> **Exercise description**:
Find out how many lines of the material contain the string "wrong" and give only that figure.

─── Entries shown

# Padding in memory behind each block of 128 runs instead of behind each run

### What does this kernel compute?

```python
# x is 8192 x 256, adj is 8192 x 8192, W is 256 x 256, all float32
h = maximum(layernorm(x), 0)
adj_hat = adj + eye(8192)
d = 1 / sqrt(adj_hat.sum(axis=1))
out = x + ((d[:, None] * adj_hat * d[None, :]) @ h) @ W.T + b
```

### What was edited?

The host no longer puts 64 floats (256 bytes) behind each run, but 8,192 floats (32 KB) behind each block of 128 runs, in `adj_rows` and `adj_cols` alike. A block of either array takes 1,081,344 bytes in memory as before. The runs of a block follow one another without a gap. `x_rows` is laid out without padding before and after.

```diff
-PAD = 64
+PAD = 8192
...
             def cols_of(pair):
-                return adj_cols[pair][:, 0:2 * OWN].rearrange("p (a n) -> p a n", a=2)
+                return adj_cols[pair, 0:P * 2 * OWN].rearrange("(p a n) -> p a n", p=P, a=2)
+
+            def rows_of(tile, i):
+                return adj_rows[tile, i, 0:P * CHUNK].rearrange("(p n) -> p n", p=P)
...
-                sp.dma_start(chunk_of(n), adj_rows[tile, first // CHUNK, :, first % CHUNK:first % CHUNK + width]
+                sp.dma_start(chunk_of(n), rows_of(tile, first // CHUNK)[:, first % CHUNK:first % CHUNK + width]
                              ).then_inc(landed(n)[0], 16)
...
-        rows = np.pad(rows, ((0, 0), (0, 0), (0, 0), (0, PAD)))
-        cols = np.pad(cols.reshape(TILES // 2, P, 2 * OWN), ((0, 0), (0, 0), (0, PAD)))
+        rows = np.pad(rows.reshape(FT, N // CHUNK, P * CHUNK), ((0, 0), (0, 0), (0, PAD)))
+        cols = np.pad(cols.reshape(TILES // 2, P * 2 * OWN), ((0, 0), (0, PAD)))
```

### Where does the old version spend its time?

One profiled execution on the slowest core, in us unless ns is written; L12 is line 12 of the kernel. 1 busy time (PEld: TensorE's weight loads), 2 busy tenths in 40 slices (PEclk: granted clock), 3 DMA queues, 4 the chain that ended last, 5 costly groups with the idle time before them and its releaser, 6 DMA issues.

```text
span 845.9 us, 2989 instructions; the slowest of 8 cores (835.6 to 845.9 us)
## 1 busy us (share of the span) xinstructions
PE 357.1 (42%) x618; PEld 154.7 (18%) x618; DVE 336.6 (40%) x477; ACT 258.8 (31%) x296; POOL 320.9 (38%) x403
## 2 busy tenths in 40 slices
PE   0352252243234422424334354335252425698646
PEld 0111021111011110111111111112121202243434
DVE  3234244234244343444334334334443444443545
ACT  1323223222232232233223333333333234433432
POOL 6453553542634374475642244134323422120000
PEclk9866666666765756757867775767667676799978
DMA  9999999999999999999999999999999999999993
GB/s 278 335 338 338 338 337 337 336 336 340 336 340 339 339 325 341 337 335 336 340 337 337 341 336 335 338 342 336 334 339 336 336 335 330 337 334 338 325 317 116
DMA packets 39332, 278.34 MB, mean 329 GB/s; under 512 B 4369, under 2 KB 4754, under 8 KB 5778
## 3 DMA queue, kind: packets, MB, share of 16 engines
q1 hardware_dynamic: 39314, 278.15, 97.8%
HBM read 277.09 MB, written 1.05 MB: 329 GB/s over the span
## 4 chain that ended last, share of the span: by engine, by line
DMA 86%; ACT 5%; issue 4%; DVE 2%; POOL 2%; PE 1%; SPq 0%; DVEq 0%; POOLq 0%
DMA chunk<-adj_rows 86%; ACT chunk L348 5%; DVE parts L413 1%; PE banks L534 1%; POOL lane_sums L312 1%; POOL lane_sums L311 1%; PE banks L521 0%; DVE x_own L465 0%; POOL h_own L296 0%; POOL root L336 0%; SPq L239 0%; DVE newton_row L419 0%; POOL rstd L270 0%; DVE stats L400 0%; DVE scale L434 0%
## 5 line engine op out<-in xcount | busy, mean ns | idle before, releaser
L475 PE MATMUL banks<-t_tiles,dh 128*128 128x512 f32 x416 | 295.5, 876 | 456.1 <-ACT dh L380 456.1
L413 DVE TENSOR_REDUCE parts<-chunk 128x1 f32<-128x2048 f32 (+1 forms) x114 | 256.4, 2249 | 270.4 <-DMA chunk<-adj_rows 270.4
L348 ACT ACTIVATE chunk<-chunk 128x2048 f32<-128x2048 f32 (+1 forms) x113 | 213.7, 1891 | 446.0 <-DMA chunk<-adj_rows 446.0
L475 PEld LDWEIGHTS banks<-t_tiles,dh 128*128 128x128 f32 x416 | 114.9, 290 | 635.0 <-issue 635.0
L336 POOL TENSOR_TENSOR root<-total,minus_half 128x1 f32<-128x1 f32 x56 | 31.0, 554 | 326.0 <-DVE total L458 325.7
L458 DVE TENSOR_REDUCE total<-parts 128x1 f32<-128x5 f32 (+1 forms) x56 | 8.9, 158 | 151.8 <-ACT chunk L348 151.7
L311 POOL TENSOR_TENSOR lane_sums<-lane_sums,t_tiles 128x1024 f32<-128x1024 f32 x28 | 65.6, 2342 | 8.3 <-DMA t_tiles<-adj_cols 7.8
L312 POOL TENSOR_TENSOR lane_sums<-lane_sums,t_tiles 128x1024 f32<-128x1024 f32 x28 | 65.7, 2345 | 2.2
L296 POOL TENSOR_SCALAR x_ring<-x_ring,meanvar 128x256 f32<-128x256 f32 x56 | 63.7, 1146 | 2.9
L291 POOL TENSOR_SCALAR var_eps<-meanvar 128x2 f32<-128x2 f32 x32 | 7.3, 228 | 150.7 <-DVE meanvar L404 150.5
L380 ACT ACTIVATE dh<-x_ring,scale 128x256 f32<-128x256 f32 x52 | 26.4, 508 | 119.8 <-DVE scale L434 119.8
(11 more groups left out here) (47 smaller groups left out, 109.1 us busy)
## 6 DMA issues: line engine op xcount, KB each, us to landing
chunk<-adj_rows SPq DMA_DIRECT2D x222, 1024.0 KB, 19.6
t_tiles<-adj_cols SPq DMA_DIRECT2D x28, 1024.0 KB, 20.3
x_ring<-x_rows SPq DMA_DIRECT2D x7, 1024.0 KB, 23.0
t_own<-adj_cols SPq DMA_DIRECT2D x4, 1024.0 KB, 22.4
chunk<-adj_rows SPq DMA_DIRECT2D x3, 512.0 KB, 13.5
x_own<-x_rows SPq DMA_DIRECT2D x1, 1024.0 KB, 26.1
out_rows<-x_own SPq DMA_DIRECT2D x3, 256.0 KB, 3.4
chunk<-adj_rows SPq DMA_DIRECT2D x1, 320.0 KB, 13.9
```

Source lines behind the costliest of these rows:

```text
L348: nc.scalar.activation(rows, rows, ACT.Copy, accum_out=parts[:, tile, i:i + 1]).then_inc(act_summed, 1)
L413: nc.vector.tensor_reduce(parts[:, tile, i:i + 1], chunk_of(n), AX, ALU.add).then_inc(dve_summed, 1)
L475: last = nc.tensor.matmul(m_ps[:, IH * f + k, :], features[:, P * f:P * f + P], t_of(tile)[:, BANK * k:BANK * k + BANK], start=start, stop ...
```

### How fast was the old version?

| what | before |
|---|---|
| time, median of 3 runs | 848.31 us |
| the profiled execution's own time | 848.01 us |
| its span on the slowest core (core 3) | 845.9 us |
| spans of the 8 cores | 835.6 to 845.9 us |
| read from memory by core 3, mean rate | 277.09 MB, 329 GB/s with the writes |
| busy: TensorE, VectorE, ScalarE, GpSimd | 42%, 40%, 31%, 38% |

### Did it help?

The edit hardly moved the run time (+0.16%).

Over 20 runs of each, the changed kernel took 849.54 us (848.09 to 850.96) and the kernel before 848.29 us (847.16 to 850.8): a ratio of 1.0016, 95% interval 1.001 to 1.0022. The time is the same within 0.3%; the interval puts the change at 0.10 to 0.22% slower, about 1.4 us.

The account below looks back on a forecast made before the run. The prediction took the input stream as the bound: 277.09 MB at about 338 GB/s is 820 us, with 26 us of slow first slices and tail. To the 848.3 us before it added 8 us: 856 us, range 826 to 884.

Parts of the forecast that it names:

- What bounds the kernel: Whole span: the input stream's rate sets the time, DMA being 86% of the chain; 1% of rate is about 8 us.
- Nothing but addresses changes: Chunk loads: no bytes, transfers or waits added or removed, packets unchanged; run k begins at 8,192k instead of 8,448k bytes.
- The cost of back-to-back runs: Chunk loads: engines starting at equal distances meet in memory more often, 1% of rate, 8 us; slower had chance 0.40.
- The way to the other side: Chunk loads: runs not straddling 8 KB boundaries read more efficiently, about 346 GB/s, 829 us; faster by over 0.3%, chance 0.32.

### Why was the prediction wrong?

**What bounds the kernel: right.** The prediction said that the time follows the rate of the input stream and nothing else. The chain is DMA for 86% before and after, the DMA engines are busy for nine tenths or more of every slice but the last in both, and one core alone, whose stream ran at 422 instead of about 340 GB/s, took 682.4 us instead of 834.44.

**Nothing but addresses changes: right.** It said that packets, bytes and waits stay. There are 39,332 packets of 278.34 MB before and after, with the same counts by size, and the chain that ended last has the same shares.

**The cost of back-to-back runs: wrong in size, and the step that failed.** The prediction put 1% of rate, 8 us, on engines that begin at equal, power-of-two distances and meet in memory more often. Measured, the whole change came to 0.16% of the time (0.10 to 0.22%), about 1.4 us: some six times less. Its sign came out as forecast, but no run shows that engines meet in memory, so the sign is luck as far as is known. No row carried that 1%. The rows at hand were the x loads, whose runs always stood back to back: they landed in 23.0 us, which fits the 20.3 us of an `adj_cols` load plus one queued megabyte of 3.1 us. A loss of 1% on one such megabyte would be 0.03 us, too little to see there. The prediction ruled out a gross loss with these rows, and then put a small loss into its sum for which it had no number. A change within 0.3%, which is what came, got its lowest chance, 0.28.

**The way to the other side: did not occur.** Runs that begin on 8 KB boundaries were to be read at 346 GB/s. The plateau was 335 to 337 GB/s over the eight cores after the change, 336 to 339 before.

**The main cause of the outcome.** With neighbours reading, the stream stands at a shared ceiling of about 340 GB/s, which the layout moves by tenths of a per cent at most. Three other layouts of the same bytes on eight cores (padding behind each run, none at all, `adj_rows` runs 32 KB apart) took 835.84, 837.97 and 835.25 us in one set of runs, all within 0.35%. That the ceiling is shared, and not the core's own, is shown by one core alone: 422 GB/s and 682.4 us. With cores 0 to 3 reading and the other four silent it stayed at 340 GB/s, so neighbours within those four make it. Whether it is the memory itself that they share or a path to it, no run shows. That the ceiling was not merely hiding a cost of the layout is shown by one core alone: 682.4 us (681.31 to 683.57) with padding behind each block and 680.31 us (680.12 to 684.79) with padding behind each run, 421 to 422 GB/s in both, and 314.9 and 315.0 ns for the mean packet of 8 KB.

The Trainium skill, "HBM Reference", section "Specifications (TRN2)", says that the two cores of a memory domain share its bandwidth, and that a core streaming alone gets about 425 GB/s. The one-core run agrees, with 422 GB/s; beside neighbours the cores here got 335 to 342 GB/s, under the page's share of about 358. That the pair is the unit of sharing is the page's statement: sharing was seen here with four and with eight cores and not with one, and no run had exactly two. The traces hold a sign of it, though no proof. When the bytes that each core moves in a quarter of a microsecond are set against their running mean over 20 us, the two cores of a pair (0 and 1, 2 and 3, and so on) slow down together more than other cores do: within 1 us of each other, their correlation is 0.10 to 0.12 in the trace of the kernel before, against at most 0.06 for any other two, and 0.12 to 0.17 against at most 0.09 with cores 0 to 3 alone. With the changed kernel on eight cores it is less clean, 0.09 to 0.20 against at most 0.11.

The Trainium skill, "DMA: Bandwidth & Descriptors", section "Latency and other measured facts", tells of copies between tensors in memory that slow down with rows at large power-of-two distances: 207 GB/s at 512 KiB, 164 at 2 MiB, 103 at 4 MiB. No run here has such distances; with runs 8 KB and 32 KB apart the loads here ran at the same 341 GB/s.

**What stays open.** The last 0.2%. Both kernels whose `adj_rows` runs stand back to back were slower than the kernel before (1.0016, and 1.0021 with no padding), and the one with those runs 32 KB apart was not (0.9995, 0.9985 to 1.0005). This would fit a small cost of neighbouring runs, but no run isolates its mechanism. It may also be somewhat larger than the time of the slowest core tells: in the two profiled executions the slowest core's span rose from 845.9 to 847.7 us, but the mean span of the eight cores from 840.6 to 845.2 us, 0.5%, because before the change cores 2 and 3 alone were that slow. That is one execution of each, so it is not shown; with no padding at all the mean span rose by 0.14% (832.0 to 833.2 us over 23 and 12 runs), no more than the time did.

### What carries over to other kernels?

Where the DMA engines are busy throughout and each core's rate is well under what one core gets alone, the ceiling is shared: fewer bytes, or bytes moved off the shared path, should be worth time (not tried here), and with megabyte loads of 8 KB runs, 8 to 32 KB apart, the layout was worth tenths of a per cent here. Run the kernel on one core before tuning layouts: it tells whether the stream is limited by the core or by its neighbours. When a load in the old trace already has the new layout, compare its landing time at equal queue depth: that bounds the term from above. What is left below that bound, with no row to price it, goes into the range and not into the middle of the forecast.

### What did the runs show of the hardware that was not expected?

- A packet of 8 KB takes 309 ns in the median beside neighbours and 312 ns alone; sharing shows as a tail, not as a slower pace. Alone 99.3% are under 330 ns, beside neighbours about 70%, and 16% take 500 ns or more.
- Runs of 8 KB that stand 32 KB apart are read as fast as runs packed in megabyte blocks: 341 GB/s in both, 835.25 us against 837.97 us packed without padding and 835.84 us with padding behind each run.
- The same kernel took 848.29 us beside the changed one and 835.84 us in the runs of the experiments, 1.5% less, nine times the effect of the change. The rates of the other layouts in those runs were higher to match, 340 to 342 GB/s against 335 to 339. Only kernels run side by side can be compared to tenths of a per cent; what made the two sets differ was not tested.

──────

> **Answer space**:
2